Facebook WhatsApp Deal Is Officially Done

Facebook announced in February that it would be acquiring WhatsApp for $19 billion pending regulatory approval. All necessary approvals have been granted, and roughly eight months later, the deal is n...
Facebook WhatsApp Deal Is Officially Done
Written by Chris Crum
  • Facebook announced in February that it would be acquiring WhatsApp for $19 billion pending regulatory approval. All necessary approvals have been granted, and roughly eight months later, the deal is now done.

    Last week, the deal cleared the big EU hurdle as Commission Vice President in charge of competition policy, Joaquín Almunia, said, “Consumer communications apps keep European citizens connected and are becoming increasingly popular. While Facebook Messenger and WhatsApp are two of the most popular apps, most people use more than one communications app. We have carefully reviewed this proposed acquisition and come to the conclusion that it would not hamper competition in this dynamic and growing market. Consumers will continue to have a wide choice of consumer communications apps.”

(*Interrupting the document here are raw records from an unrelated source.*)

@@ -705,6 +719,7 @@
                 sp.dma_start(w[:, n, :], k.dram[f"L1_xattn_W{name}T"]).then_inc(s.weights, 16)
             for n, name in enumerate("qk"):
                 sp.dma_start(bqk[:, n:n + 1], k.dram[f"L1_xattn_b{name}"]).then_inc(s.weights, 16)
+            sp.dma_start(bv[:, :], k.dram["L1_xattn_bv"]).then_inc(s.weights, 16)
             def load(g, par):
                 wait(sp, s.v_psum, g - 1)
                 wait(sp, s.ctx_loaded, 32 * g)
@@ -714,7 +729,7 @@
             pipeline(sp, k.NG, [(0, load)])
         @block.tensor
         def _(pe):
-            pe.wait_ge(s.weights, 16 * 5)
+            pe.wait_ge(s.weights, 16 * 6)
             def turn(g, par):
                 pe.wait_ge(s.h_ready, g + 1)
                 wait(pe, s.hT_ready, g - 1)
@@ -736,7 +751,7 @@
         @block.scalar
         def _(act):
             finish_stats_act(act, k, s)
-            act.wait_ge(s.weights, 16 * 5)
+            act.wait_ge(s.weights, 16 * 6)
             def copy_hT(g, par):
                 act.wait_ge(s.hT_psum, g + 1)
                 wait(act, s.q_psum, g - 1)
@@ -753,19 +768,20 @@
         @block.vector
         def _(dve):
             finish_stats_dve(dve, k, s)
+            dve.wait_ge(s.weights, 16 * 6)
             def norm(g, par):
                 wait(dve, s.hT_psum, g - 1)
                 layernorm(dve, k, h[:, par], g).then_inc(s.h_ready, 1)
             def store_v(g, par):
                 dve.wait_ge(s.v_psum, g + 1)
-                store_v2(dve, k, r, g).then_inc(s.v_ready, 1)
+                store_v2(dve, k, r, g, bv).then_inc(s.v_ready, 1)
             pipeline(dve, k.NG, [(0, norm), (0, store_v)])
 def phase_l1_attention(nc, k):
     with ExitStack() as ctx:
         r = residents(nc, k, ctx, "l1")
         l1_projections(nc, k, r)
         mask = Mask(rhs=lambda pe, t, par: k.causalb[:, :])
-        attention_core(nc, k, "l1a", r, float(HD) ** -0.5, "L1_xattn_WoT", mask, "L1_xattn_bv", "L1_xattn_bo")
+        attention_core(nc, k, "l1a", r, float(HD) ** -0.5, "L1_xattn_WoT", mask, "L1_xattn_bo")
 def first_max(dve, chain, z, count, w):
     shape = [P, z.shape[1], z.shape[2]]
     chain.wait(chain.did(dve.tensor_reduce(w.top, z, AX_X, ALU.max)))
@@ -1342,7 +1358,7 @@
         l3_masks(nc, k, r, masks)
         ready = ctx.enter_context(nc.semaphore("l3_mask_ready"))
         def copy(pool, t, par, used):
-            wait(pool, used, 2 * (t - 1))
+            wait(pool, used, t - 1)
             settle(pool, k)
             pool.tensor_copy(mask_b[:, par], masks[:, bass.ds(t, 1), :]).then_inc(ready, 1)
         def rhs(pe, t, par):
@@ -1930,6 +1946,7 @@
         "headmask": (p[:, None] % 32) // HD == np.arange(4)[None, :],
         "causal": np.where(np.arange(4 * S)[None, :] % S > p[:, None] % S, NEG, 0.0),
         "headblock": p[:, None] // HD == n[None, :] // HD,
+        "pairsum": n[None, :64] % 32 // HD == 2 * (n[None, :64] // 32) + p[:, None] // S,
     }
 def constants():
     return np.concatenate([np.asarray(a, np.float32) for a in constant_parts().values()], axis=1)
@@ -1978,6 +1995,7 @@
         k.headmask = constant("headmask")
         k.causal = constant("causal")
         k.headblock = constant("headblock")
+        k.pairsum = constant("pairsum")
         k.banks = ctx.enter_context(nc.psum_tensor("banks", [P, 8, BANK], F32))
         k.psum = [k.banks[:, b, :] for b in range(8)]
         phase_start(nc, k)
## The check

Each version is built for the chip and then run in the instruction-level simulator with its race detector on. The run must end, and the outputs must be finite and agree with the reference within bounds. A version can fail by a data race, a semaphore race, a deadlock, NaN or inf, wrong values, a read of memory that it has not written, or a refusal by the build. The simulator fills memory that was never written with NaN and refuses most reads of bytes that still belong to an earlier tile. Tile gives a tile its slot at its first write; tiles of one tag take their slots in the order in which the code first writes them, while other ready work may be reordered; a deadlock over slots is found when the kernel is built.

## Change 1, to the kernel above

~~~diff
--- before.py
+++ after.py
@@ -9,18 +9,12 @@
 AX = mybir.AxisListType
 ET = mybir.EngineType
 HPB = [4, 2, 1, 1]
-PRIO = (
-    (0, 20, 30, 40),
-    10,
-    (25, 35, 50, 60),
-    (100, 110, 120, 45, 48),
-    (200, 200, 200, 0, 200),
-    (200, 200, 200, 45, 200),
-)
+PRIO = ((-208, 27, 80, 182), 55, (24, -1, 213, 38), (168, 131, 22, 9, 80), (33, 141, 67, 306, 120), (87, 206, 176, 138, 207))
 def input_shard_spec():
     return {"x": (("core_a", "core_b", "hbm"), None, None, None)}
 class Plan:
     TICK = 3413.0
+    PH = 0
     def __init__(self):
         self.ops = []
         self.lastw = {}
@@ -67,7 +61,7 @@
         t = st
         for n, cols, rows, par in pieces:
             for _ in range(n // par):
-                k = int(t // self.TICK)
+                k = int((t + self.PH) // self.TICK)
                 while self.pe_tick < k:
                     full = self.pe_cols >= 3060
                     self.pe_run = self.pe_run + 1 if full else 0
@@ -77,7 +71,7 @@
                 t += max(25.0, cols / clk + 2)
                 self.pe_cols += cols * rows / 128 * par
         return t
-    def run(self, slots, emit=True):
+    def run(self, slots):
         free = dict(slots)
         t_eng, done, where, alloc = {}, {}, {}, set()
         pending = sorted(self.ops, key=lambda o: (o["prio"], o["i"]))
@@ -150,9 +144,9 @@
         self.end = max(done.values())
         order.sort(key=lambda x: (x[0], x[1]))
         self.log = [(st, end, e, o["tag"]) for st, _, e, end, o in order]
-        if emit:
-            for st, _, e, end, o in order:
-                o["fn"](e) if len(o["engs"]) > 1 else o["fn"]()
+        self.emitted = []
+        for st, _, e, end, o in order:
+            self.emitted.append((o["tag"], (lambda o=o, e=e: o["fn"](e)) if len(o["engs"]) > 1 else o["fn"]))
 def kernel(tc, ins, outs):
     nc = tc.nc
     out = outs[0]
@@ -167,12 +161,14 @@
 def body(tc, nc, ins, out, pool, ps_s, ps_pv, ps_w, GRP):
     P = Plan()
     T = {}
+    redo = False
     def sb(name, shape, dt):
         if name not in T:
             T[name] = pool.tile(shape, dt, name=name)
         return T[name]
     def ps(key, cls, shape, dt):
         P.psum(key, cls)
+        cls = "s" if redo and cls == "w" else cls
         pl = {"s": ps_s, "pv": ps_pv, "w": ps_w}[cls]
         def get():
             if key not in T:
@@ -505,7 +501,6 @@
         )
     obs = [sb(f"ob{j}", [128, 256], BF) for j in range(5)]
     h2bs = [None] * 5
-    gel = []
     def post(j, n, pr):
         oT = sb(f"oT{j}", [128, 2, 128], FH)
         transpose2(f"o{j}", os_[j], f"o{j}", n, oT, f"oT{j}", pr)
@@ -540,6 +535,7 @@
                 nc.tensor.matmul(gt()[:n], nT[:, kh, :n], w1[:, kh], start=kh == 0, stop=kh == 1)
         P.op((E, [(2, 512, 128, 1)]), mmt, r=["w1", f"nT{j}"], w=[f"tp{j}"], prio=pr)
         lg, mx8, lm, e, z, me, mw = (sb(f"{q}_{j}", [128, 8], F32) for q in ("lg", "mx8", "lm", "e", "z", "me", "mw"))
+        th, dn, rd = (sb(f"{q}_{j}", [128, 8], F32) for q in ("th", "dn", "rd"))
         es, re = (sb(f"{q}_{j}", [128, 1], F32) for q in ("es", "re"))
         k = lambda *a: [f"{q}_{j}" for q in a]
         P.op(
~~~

    In April, the U.S. Federal Trade Commission approved the deal, but gave Facebook the stipulation that it mustn’t mess with user privacy.

    News of the deal’s closure came on Monday in an SEC filing (via TechCrunch), which says:

    On October 6, 2014, Facebook, Inc. (the “Company”) completed its previously announced acquisition of WhatsApp Inc., a Delaware corporation (“WhatsApp”), pursuant to the terms of an Agreement and Plan of Merger and Reorganization (as amended, the “Merger Agreement”) dated as of February 19, 2014, with Rhodium Acquisition Sub II, Inc., a Delaware corporation and wholly owned (in part directly and in part indirectly) subsidiary of the Company (“Acquirer”), Rhodium Merger Sub, Inc., a Delaware corporation, a direct wholly owned subsidiary of Acquirer (“Merger Sub”), WhatsApp, and Fortis Advisors LLC, as the stockholders’ agent.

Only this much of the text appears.